School of Mathematical Sciences, and Key Laboratory of Big Data Mining and Knowledge Management, Chinese Academy of Science, Beijing, China.
Center for Applied Statistics, School of Statistics, Renmin University of China, Beijing, China.
Stat Med. 2021 Jul 30;40(17):3915-3936. doi: 10.1002/sim.9006. Epub 2021 Apr 27.
Heterogeneity is a hallmark of many complex diseases.
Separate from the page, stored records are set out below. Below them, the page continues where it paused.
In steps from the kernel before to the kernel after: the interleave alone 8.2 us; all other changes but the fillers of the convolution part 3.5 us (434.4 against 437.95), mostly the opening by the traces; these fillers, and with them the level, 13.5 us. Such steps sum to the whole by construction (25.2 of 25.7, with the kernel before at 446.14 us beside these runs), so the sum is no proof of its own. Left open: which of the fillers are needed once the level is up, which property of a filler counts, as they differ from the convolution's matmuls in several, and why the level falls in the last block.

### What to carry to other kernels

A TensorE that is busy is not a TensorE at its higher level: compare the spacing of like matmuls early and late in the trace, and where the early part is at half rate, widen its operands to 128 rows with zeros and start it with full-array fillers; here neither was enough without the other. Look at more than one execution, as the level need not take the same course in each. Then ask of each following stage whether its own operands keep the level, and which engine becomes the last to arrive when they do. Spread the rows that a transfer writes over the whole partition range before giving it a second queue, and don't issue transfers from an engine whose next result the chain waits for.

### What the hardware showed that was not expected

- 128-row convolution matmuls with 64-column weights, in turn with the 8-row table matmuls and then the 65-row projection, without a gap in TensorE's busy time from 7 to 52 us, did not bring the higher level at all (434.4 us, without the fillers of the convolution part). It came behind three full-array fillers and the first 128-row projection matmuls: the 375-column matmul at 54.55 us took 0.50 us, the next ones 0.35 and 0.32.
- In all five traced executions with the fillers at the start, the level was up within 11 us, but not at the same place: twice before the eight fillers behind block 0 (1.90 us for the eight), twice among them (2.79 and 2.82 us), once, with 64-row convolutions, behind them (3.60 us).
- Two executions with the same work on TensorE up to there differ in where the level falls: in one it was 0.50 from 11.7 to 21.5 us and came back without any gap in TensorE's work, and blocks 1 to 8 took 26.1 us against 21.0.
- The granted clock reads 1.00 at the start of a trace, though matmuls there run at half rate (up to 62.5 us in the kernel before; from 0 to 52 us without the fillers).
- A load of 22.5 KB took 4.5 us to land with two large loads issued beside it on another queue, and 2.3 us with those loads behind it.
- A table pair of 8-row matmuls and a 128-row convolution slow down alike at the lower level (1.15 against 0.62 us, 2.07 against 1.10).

There are multiple ways of defining heterogeneity, among which the heterogeneity in genetic regulations, for example, gene expressions (GEs) by copy number variations (CNVs), and methylation, has been suggested but little investigated. Heterogeneity in genetic regulations can be linked with disease severity, progression, and other traits and is biologically important. However, the analysis can be very challenging with the high dimensionality of both sides of regulation as well as sparse and weak signals. In this article, we consider the scenario where subjects form unknown subgroups, and each subgroup has unique genetic regulation relationships. Further, such heterogeneity is "guided" by a known biomarker. We develop a multivariate sparse fusion (MSF) approach, which innovatively applies the penalized fusion technique to simultaneously determine the number and structure of subgroups and regulation relationships within each subgroup. An effective computational algorithm is developed, and extensive simulations are conducted. The analysis of heterogeneity in the GE-CNV regulations in melanoma and GE-methylation regulations in stomach cancer using the TCGA data leads to interesting findings.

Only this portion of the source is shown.